**Records contained in a dataset:**

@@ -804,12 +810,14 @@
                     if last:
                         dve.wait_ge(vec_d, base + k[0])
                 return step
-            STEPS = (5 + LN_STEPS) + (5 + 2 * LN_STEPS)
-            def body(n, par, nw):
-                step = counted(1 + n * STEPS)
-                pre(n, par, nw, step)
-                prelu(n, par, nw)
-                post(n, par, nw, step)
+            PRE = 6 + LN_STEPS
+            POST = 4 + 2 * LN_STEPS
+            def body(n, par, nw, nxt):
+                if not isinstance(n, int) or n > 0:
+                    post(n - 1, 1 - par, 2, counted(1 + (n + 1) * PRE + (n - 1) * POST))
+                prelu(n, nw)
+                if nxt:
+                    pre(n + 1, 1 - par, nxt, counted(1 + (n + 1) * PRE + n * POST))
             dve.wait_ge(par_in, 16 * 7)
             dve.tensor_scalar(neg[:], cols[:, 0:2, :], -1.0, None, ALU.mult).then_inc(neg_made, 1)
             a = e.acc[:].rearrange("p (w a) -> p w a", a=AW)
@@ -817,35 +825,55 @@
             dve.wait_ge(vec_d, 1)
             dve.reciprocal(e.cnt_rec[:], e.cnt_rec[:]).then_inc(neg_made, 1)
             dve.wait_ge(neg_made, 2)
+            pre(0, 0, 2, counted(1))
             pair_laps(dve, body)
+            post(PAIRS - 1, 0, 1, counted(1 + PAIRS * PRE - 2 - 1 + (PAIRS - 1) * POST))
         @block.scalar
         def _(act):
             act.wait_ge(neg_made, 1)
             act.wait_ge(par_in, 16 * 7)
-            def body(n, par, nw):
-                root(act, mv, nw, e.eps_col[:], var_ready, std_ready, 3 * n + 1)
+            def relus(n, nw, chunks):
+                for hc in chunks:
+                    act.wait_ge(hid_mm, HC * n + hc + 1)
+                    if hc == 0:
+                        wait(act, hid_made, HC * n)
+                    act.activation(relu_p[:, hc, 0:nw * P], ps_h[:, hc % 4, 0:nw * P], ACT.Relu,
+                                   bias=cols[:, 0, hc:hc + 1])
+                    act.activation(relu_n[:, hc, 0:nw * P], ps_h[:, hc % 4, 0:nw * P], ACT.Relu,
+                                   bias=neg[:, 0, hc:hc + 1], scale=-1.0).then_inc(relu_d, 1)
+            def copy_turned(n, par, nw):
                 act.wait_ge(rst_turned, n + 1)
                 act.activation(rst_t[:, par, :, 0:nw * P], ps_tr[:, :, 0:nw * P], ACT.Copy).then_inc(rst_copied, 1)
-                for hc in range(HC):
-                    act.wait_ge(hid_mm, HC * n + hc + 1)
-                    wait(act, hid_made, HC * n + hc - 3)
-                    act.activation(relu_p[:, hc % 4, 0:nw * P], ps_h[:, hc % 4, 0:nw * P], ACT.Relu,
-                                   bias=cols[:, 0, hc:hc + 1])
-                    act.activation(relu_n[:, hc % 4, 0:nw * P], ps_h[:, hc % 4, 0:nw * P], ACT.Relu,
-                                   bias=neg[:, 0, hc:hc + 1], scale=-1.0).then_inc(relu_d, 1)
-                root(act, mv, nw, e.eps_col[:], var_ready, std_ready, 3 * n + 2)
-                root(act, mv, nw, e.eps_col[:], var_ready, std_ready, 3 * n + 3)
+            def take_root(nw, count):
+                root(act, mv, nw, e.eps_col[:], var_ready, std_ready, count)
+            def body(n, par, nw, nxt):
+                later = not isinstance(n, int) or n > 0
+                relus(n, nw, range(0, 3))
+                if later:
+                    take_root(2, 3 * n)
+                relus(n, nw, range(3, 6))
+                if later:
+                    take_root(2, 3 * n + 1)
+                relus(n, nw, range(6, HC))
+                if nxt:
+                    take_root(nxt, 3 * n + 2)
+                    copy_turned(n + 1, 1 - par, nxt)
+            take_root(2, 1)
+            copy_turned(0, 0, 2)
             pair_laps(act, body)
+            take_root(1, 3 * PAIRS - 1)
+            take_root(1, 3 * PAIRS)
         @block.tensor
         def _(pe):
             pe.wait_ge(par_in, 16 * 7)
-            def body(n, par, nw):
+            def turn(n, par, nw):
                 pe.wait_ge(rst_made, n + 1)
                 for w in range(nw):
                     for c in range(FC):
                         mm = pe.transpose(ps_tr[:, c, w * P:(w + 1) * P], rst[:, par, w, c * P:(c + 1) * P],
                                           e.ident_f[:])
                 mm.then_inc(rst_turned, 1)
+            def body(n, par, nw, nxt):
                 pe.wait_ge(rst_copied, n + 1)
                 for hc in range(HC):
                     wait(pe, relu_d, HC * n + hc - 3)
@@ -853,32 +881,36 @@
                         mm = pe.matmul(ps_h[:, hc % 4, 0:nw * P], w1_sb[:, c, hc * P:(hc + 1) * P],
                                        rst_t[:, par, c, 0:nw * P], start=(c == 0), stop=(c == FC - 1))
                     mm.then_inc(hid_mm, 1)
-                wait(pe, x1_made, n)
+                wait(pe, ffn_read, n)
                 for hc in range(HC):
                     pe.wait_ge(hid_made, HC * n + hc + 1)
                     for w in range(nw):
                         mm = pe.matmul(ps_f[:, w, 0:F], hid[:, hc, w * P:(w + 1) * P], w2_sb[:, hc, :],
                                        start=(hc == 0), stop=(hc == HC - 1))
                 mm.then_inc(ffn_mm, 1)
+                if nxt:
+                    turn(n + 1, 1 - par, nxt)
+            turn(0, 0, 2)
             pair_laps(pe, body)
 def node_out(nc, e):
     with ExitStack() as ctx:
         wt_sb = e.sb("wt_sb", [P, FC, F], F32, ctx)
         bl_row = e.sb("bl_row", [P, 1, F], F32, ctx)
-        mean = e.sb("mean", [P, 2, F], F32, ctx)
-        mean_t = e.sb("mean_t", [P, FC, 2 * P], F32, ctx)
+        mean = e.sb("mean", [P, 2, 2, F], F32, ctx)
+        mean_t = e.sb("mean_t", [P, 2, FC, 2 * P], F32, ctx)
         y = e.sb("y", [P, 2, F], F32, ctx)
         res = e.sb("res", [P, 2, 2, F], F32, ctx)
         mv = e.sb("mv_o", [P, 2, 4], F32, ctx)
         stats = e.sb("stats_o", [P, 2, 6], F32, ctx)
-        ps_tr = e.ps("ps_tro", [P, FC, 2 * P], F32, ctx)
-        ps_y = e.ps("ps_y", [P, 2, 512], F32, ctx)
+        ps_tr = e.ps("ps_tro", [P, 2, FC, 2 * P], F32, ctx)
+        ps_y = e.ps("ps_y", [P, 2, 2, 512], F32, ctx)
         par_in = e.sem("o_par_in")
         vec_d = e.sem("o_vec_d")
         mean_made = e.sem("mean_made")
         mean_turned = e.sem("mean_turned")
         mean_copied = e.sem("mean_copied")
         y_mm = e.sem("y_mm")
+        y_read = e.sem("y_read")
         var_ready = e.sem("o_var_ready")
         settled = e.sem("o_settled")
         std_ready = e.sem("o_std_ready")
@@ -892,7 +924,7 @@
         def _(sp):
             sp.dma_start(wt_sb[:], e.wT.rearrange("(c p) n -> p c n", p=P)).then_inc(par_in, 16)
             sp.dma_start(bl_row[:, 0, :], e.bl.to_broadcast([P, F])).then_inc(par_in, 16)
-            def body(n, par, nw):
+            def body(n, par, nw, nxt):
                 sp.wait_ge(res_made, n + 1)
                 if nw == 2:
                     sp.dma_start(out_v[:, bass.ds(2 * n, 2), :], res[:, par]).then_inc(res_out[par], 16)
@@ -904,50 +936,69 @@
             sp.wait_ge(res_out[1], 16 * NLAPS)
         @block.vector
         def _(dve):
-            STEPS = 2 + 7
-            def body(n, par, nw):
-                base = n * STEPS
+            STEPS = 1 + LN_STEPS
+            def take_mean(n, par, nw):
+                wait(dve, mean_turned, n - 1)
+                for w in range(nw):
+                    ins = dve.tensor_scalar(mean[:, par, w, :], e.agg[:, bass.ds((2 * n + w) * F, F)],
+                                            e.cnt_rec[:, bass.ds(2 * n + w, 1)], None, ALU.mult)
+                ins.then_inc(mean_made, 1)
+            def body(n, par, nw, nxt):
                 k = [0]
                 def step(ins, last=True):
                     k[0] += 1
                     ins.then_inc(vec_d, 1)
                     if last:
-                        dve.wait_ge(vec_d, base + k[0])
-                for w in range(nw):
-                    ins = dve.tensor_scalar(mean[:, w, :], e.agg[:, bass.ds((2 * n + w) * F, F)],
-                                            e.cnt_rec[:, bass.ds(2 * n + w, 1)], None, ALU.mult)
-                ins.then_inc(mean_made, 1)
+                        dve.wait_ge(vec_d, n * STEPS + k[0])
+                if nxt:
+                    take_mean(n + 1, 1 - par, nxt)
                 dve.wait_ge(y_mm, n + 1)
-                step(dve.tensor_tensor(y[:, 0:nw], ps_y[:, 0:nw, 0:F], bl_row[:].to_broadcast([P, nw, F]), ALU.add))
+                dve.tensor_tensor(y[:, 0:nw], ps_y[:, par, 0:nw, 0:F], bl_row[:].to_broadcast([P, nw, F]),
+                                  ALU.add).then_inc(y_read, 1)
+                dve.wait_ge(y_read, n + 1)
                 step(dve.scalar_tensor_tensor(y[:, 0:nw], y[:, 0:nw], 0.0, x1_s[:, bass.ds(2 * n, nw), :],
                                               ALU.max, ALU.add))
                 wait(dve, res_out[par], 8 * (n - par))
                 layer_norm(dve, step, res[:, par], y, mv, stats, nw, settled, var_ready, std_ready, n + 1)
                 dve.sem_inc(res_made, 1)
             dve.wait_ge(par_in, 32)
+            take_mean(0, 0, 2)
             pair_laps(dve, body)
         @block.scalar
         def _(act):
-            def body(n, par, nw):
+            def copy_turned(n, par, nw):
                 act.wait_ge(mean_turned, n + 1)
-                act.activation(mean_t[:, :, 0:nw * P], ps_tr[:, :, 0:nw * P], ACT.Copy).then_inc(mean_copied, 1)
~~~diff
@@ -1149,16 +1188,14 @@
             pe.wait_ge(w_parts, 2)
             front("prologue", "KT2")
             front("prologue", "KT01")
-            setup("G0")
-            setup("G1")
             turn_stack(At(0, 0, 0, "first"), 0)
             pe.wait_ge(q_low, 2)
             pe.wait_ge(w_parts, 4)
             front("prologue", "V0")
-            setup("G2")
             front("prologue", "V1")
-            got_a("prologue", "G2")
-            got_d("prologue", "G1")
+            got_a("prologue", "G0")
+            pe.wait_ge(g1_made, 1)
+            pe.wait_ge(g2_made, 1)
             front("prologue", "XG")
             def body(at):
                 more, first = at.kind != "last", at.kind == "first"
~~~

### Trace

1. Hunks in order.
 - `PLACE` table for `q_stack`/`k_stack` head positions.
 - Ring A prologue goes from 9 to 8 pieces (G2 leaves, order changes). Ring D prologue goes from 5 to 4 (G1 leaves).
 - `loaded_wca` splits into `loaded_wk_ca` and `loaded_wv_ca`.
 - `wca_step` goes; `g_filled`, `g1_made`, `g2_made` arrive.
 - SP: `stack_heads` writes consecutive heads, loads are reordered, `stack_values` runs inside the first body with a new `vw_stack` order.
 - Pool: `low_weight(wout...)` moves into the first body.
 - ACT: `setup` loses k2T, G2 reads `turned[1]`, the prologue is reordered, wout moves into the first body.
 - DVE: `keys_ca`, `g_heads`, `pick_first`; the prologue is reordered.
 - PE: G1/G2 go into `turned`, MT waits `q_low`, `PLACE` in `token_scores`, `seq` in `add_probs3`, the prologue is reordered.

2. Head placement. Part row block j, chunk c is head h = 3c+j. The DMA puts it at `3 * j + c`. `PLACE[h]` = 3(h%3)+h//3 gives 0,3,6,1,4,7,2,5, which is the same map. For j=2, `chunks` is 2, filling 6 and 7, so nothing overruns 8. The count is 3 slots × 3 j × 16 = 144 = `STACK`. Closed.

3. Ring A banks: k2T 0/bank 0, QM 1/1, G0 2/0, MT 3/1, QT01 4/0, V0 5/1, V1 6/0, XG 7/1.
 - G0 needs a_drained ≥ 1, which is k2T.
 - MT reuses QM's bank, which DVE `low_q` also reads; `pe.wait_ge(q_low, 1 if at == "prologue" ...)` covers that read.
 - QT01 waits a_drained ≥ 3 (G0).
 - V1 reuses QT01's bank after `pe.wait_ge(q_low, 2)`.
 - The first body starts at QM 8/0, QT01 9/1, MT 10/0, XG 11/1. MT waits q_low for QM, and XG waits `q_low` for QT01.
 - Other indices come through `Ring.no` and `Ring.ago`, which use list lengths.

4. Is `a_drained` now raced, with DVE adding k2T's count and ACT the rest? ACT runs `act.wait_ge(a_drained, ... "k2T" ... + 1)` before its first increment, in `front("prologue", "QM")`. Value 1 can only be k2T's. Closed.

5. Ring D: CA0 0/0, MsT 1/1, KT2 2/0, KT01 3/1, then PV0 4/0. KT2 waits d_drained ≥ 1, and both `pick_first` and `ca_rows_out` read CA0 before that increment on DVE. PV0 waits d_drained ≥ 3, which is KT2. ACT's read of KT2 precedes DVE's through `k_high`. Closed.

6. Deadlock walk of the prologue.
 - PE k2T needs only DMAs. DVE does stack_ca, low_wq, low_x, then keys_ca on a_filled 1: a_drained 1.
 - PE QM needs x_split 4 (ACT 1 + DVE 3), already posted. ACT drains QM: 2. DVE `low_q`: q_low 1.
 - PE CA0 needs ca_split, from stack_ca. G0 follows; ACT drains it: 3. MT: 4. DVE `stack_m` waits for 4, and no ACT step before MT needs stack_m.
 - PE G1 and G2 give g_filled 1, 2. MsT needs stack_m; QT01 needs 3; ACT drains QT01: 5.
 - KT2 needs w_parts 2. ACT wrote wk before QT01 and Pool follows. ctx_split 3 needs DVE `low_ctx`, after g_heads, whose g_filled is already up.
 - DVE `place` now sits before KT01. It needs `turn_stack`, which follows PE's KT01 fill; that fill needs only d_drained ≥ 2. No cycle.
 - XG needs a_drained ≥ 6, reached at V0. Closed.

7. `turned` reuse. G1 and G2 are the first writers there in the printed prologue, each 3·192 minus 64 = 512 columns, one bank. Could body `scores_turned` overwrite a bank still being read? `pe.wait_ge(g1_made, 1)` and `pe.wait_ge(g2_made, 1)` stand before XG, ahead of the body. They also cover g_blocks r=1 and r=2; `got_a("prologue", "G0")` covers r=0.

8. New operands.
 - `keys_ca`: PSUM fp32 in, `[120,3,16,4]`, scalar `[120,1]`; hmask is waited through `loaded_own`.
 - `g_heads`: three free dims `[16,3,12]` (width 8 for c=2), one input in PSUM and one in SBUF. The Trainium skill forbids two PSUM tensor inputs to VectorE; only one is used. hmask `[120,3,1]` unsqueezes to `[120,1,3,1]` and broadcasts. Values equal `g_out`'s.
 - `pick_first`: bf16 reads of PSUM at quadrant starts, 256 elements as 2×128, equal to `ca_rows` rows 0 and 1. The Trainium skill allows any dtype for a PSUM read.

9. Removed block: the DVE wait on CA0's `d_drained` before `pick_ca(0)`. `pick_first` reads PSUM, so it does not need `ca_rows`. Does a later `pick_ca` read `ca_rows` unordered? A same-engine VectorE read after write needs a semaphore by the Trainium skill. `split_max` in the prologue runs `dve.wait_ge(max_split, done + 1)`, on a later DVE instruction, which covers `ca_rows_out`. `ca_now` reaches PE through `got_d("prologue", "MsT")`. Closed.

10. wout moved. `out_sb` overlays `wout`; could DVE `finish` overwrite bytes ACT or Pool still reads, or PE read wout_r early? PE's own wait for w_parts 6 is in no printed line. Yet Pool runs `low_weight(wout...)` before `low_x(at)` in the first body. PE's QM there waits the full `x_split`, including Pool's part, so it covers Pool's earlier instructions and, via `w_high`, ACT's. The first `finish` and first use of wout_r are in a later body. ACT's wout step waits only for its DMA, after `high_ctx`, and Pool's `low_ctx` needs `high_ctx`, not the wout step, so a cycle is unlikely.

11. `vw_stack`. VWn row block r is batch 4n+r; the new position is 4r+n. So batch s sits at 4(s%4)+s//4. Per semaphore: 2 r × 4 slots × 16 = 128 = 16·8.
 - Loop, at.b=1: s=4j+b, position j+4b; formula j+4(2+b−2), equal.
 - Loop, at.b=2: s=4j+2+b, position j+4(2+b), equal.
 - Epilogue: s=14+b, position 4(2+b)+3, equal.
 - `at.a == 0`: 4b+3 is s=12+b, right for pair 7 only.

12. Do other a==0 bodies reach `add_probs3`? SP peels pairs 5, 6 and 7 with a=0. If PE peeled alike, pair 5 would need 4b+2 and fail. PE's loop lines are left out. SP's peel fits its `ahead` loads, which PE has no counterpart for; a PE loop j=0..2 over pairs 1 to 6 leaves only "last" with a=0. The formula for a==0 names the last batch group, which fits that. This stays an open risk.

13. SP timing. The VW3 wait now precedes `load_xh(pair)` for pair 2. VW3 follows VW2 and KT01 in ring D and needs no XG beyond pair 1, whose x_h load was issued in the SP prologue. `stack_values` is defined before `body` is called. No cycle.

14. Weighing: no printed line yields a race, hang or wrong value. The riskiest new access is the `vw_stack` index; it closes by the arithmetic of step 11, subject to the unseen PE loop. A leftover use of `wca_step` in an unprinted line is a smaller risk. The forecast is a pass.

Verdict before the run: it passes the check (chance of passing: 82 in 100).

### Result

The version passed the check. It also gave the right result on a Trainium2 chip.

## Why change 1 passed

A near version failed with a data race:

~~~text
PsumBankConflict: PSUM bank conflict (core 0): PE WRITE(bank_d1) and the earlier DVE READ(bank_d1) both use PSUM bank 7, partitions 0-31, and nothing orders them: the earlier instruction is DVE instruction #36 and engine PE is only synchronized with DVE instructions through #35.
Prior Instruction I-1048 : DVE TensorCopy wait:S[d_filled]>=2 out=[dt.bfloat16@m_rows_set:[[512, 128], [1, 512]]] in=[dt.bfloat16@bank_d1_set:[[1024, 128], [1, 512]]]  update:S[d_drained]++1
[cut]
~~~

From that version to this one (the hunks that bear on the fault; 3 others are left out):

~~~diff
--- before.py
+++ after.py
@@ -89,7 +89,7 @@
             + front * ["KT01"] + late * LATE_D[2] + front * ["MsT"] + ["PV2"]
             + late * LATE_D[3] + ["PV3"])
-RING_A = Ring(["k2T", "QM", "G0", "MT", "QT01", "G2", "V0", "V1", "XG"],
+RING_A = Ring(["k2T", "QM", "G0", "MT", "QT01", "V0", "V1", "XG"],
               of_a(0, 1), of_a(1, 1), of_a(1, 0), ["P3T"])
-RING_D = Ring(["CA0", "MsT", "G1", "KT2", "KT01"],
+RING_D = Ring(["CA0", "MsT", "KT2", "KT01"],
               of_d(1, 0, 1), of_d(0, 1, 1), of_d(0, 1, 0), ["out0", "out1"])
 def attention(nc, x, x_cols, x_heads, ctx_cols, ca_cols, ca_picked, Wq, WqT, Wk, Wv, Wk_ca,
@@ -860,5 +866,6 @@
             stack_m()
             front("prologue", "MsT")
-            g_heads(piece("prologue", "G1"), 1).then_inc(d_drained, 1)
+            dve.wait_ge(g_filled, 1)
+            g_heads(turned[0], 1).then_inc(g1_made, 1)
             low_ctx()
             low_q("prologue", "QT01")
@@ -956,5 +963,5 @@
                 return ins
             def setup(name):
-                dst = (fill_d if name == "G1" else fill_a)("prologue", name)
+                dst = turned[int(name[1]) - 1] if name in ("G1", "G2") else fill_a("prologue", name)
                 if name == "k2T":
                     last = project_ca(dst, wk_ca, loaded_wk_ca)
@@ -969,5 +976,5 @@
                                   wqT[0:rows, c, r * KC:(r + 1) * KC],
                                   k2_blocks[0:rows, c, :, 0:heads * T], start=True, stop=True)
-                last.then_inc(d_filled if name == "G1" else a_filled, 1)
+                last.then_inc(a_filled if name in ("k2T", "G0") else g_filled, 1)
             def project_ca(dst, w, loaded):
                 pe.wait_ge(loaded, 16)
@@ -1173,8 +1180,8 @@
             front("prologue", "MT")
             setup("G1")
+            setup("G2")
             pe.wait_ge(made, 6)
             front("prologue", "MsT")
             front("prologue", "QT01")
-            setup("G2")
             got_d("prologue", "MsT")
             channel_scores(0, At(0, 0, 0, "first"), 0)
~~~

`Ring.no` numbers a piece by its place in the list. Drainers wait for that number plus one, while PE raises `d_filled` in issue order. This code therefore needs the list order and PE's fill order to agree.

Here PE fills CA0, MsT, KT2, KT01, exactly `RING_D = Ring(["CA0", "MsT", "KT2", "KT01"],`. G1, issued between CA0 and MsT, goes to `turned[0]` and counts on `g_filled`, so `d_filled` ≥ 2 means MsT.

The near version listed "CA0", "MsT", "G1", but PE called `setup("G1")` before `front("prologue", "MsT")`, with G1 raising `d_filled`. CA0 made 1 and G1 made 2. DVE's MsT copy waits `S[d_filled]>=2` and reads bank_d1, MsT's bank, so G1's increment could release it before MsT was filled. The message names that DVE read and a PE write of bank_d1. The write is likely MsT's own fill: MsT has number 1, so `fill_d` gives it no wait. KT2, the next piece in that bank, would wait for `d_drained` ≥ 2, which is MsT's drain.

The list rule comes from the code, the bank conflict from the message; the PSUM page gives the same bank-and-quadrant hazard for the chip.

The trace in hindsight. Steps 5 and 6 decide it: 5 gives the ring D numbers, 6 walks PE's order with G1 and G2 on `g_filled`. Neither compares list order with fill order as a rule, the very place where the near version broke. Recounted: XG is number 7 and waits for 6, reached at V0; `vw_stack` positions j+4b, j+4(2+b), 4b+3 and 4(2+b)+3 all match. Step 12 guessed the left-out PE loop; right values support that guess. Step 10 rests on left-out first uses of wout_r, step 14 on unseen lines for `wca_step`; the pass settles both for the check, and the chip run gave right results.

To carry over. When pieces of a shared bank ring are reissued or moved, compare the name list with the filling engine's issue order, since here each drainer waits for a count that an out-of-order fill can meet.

**WHAT TO PRODUCE:** Each line in which the string "overwrite" is found must be copied from the data.

**RESULT OF THE TASK:**
7. `turned` reuse. G1 and G2 are the first writers there in the printed prologue, each 3·192 minus 64 = 512 columns, one bank. Could body `scores_turned` overwrite a bank still being read? `pe.wait_ge(g1_made, 1)` and `pe.wait_ge(g2_made, 1)` stand before XG, ahead of the body. They also cover g_blocks r=1 and r=2; `got_a("prologue", "G0")` covers r=0.
10. wout moved. `out_sb` overlays `wout`; could DVE `finish` overwrite bytes ACT or Pool still reads, or PE read wout_r early? PE's own wait for w_parts 6 is in no printed line. Yet Pool runs `low_weight(wout...)` before `low_x(at)` in the first body. PE's QM there waits the full `x_split`, including Pool's part, so it covers Pool's earlier instructions and, via `w_high`, ACT's. The first `finish` and first use of wout_r are in a later body. ACT's wout step waits only for its DMA, after `high_ctx`, and Pool's `low_ctx` needs `high_ctx`, not the wout step, so a cycle is unlikely.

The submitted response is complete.